## [What the exercise asks]
Output only the lines below that start at the line containing "No gain shows" and end at the line containing "### What to carry to other kernels", with both ends kept.

*** Data listing ***

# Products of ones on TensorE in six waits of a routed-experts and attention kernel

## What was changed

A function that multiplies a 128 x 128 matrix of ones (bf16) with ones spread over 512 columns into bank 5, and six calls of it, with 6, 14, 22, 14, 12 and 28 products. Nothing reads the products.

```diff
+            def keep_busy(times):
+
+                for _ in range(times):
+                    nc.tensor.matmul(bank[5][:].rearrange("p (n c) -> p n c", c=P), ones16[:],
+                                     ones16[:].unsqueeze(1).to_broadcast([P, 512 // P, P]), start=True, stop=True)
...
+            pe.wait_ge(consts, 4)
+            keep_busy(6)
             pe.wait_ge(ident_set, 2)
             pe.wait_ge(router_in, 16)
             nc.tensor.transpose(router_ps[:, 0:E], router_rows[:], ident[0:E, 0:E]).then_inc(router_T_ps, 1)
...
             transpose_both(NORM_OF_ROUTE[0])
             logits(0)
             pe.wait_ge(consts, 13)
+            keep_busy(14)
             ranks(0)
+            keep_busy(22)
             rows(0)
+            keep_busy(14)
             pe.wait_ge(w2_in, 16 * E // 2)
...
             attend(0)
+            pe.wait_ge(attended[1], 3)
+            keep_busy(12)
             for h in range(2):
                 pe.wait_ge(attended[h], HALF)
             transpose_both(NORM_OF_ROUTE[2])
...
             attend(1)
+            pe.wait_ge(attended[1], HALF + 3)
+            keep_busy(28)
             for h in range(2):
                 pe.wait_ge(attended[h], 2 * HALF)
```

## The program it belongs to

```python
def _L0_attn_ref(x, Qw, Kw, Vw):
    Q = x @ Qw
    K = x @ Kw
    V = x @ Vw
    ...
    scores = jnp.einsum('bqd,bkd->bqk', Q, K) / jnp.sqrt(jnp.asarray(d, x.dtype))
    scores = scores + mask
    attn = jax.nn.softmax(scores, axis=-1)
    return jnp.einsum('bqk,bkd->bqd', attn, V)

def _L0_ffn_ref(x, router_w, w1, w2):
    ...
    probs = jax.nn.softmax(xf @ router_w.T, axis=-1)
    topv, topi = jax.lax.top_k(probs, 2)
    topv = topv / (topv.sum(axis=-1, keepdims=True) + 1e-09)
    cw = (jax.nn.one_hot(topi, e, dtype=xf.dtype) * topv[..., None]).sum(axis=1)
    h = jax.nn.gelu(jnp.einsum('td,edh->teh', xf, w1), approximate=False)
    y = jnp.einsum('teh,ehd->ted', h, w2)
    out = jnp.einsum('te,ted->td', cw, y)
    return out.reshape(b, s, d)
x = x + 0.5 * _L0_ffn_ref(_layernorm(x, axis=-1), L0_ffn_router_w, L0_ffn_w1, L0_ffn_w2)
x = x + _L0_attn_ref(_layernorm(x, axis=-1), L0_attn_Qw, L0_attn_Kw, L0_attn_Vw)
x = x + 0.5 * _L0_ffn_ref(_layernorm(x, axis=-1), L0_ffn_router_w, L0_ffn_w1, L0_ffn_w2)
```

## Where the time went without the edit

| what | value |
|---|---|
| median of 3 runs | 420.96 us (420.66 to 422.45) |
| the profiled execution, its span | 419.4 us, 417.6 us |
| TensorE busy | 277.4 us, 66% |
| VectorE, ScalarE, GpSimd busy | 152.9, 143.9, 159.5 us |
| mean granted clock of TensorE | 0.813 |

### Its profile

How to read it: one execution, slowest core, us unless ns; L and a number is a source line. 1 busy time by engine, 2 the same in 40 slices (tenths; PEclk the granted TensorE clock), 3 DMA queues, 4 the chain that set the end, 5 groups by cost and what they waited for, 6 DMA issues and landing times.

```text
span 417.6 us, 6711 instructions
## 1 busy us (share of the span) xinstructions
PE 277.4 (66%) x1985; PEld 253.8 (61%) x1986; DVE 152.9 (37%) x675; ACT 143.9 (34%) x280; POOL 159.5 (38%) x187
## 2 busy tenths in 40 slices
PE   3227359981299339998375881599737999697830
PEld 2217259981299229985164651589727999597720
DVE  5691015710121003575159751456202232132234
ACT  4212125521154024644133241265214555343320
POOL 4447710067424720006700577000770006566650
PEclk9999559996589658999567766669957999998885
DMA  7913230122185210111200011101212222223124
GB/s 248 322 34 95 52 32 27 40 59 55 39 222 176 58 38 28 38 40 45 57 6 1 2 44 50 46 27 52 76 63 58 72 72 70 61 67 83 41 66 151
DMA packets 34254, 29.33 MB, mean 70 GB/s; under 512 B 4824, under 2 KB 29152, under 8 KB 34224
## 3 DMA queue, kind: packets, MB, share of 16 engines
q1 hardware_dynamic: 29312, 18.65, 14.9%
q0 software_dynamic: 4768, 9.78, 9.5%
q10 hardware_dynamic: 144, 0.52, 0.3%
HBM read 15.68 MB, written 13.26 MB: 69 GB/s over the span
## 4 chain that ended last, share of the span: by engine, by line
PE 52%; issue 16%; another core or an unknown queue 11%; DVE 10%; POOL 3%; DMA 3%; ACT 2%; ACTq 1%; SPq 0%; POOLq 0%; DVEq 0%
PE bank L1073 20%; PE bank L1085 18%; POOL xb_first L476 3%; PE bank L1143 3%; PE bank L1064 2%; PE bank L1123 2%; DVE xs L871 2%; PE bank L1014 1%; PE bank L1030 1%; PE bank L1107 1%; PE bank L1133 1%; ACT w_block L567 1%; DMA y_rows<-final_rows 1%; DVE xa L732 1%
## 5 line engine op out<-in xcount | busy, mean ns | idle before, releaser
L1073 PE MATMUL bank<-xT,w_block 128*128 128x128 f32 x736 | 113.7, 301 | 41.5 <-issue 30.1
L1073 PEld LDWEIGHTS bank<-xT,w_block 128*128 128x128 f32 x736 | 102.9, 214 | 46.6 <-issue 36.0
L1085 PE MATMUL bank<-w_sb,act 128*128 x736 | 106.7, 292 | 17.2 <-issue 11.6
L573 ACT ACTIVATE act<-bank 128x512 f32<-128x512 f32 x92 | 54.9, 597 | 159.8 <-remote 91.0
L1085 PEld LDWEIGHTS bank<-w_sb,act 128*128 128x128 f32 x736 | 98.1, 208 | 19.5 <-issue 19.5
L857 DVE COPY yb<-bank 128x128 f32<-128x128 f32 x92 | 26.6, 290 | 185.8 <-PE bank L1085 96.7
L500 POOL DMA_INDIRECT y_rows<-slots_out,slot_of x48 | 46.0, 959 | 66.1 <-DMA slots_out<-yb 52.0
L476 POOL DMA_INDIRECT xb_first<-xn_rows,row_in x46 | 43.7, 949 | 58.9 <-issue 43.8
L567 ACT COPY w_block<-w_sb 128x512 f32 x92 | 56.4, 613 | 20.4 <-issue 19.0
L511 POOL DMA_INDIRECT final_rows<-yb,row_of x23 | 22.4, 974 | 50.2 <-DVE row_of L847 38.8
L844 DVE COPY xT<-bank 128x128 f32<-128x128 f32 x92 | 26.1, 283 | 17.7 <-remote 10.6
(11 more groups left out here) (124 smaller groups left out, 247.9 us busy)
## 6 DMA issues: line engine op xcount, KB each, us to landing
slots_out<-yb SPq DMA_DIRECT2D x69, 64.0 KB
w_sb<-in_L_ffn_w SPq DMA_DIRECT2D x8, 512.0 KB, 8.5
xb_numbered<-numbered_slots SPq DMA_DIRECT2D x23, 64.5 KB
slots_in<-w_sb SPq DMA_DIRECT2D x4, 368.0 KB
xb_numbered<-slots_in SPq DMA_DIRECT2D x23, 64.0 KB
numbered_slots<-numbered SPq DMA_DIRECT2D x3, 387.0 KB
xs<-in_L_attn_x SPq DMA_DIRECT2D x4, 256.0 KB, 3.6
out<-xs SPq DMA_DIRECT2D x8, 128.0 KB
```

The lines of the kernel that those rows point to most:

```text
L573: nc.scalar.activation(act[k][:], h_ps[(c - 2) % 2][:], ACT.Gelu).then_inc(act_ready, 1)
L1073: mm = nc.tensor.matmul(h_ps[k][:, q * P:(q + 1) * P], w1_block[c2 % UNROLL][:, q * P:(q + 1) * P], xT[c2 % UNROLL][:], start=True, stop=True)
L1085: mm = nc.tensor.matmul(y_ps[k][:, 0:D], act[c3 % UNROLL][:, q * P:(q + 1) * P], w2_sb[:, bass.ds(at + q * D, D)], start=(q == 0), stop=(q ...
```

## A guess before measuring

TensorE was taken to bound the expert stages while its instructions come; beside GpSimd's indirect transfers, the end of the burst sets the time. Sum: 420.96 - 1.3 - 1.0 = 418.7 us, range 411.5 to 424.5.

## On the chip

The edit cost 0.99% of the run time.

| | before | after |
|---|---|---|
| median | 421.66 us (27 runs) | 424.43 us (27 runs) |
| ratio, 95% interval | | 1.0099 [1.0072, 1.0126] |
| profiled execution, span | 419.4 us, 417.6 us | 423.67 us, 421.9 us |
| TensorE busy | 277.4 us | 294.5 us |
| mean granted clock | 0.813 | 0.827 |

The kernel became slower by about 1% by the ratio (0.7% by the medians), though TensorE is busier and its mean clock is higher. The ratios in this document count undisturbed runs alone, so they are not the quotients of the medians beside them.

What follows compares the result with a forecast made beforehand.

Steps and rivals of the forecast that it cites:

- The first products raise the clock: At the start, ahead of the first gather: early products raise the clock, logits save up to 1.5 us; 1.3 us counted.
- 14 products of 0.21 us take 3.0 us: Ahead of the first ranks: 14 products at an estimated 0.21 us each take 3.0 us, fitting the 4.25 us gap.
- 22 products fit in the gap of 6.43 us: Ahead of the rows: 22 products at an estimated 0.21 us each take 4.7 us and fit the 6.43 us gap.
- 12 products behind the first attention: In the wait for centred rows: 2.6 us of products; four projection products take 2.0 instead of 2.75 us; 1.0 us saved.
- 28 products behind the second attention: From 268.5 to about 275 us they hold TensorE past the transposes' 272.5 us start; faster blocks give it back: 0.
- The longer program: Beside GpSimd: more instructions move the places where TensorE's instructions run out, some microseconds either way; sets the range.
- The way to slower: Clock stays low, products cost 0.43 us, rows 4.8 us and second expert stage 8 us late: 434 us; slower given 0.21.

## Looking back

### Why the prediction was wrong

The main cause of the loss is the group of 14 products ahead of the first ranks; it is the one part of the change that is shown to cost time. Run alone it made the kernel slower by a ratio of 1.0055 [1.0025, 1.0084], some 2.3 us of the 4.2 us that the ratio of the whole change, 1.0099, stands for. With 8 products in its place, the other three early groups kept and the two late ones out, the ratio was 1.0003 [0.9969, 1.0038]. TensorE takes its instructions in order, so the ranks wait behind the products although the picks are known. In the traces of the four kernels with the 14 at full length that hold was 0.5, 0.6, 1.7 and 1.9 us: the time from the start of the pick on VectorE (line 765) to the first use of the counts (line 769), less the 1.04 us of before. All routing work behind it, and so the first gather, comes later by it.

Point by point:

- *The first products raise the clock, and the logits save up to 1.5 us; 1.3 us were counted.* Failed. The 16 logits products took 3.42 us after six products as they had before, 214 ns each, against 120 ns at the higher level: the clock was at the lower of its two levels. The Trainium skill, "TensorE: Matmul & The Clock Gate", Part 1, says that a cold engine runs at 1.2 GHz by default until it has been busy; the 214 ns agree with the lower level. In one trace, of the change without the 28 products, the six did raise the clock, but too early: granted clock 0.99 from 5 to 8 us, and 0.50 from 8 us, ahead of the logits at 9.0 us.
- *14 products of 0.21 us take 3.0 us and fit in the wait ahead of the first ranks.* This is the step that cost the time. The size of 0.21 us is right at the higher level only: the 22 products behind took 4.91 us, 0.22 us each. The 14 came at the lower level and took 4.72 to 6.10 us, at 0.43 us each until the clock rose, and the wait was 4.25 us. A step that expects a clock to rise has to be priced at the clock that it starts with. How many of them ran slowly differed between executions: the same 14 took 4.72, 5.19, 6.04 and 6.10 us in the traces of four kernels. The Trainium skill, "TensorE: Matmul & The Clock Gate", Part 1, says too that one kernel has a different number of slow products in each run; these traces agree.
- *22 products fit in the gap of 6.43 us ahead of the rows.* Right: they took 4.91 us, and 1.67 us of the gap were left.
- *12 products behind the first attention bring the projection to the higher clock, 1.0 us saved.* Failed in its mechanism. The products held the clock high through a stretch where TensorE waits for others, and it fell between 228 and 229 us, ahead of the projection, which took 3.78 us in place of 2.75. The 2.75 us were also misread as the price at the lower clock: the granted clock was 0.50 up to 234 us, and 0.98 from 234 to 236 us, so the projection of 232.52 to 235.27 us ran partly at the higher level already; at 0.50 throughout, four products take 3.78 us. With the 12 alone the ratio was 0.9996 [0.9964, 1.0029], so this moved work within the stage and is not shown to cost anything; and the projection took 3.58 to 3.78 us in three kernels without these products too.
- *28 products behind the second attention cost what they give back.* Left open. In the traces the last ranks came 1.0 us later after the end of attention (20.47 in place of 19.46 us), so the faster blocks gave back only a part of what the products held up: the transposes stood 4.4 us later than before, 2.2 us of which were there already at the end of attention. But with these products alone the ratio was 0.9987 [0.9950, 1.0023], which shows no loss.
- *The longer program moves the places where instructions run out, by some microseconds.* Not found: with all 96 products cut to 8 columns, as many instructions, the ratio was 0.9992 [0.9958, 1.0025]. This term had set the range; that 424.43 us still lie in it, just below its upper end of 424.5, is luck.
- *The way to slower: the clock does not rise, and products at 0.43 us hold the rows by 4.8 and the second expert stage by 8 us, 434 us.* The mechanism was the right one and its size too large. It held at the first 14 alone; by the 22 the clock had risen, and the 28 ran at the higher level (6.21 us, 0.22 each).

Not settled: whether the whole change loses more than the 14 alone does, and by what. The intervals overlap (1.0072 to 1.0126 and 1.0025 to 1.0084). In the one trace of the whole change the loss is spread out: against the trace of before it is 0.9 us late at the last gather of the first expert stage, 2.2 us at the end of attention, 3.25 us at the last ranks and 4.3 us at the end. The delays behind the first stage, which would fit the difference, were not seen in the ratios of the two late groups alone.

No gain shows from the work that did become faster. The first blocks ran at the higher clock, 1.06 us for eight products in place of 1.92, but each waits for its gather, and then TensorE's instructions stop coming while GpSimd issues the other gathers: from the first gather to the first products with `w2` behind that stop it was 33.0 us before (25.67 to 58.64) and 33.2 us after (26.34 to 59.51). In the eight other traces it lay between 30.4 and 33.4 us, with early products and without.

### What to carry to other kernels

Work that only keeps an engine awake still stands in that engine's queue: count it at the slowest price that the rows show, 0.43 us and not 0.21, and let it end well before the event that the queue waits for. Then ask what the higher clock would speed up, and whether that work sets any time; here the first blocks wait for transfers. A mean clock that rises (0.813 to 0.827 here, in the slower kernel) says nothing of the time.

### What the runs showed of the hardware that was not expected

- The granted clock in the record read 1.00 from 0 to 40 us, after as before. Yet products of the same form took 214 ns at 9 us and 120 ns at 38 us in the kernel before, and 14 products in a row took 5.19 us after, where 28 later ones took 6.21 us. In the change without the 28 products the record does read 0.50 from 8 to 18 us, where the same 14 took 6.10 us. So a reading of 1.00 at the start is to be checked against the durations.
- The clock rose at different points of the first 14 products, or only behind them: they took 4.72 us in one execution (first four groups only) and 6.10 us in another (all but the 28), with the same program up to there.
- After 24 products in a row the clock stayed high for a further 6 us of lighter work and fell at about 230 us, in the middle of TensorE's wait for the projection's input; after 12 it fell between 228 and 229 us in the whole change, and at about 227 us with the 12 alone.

*** End of Data listing ***

## [Reply to the task]
No gain shows from the work that did become faster. The first blocks ran at the higher clock, 1.06 us for eight products in place of 1.92, but each waits for its gather, and then TensorE's instructions stop coming while GpSimd issues the other gathers: from the first gather to the first products with `w2` behind that stop it was 33.0 us before (25.67 to 58.64) and 33.2 us after (26.34 to 59.51). In the eight other traces it lay between 30.4 and 33.4 us, with early products and without.

### What to carry to other kernels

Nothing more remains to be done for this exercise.